## Problem to solve
Only lines containing "residual" belong in the answer, each copied from the entries below.

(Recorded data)

------------

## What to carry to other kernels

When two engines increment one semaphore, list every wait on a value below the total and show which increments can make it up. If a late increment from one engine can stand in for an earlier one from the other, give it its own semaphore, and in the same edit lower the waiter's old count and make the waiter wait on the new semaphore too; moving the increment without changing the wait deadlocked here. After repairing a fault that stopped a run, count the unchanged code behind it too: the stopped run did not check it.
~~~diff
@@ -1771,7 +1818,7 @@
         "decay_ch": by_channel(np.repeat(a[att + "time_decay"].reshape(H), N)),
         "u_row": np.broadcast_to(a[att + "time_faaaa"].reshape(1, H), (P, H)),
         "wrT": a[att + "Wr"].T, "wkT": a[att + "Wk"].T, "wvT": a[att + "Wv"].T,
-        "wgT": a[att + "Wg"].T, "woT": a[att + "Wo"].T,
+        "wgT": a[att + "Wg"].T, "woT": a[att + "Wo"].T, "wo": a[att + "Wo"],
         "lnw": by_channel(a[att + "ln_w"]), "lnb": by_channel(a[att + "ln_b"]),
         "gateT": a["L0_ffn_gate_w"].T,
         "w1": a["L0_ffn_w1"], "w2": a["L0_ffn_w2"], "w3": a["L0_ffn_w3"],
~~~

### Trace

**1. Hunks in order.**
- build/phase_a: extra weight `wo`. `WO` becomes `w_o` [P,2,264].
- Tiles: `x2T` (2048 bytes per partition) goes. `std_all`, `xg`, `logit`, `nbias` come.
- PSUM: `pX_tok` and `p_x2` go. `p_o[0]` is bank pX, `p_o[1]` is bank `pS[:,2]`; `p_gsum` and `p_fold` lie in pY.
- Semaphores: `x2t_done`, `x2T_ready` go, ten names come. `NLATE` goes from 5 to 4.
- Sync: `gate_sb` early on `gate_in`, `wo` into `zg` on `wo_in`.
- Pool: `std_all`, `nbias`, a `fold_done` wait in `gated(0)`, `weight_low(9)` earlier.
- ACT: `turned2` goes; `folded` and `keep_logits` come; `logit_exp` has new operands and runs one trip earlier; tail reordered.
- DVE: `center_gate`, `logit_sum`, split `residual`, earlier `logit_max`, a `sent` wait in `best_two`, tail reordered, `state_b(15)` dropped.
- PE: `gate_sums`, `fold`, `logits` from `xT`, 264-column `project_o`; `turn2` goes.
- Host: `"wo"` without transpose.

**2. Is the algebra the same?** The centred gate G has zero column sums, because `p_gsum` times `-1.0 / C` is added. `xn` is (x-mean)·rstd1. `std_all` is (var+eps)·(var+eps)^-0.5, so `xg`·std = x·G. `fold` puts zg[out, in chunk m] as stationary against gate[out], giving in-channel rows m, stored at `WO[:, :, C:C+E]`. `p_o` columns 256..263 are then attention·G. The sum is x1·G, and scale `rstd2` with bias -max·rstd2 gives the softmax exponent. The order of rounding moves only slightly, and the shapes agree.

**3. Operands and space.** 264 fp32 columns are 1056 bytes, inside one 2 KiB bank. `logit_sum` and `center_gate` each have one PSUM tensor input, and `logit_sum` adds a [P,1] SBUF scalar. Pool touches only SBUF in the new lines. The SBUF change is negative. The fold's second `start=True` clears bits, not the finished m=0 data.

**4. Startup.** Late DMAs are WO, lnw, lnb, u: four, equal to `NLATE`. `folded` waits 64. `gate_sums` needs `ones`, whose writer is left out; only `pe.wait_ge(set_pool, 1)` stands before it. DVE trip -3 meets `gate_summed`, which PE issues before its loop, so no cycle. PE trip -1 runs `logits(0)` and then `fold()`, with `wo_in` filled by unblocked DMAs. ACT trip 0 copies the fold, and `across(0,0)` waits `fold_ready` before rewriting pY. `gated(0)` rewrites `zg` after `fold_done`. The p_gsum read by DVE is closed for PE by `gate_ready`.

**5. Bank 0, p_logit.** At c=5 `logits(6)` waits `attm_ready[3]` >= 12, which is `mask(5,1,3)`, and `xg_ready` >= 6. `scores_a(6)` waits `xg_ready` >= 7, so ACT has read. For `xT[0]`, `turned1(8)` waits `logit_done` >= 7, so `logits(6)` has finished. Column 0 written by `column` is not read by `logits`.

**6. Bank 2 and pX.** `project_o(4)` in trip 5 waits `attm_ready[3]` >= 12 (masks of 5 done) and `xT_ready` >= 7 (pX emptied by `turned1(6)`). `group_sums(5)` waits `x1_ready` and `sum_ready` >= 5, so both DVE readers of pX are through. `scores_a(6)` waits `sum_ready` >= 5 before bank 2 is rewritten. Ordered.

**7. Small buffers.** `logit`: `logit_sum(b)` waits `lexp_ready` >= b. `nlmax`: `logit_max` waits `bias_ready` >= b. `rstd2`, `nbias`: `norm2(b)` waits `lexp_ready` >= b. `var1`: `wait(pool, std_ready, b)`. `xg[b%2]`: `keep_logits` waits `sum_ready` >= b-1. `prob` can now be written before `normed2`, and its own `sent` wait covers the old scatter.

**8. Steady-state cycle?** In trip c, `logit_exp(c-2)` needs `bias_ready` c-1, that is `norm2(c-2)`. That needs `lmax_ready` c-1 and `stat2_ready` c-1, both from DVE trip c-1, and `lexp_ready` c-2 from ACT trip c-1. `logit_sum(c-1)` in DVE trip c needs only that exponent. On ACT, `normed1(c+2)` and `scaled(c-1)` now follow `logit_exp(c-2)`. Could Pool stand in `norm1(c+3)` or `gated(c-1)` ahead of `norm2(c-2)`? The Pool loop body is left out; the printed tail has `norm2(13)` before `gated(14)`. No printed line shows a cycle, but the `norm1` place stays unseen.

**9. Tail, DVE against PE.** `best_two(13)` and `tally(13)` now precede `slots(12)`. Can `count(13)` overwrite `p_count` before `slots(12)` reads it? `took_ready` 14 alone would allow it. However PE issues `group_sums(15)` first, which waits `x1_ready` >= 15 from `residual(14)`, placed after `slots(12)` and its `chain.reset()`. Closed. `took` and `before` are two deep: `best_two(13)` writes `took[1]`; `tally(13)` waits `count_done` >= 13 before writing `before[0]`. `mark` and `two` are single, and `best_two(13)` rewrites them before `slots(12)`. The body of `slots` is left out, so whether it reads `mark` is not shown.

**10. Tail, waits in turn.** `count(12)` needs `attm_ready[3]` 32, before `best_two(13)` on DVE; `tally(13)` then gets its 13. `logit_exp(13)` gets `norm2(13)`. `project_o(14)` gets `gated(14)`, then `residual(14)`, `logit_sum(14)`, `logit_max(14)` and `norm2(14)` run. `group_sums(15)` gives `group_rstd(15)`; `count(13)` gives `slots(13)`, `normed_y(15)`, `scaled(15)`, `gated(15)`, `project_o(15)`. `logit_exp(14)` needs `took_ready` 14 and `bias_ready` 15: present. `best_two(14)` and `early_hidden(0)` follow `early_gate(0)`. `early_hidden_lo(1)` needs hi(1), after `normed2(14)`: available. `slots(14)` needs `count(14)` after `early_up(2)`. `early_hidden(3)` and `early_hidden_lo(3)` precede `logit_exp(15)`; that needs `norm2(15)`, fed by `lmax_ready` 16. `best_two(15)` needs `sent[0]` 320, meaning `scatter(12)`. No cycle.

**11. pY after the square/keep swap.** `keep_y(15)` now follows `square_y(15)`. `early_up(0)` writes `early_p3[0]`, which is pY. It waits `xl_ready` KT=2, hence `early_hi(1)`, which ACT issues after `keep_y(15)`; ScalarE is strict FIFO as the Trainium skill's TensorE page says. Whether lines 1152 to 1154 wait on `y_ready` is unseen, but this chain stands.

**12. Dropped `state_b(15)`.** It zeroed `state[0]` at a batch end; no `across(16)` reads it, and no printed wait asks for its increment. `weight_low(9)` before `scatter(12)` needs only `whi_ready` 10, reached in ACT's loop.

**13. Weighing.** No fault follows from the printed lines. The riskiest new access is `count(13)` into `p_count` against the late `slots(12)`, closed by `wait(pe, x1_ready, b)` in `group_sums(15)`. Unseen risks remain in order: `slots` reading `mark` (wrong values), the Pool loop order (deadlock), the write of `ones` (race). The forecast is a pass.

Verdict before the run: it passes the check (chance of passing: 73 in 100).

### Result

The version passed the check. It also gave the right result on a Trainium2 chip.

------------

## Expected answer
- DVE: `center_gate`, `logit_sum`, split `residual`, earlier `logit_max`, a `sent` wait in `best_two`, tail reordered, `state_b(15)` dropped.
**9. Tail, DVE against PE.** `best_two(13)` and `tally(13)` now precede `slots(12)`. Can `count(13)` overwrite `p_count` before `slots(12)` reads it? `took_ready` 14 alone would allow it. However PE issues `group_sums(15)` first, which waits `x1_ready` >= 15 from `residual(14)`, placed after `slots(12)` and its `chain.reset()`. Closed. `took` and `before` are two deep: `best_two(13)` writes `took[1]`; `tally(13)` waits `count_done` >= 13 before writing `before[0]`. `mark` and `two` are single, and `best_two(13)` rewrites them before `slots(12)`. The body of `slots` is left out, so whether it reads `mark` is not shown.
**10. Tail, waits in turn.** `count(12)` needs `attm_ready[3]` 32, before `best_two(13)` on DVE; `tally(13)` then gets its 13. `logit_exp(13)` gets `norm2(13)`. `project_o(14)` gets `gated(14)`, then `residual(14)`, `logit_sum(14)`, `logit_max(14)` and `norm2(14)` run. `group_sums(15)` gives `group_rstd(15)`; `count(13)` gives `slots(13)`, `normed_y(15)`, `scaled(15)`, `gated(15)`, `project_o(15)`. `logit_exp(14)` needs `took_ready` 14 and `bias_ready` 15: present. `best_two(14)` and `early_hidden(0)` follow `early_gate(0)`. `early_hidden_lo(1)` needs hi(1), after `normed2(14)`: available. `slots(14)` needs `count(14)` after `early_up(2)`. `early_hidden(3)` and `early_hidden_lo(3)` precede `logit_exp(15)`; that needs `norm2(15)`, fed by `lmax_ready` 16. `best_two(15)` needs `sent[0]` 320, meaning `scatter(12)`. No cycle.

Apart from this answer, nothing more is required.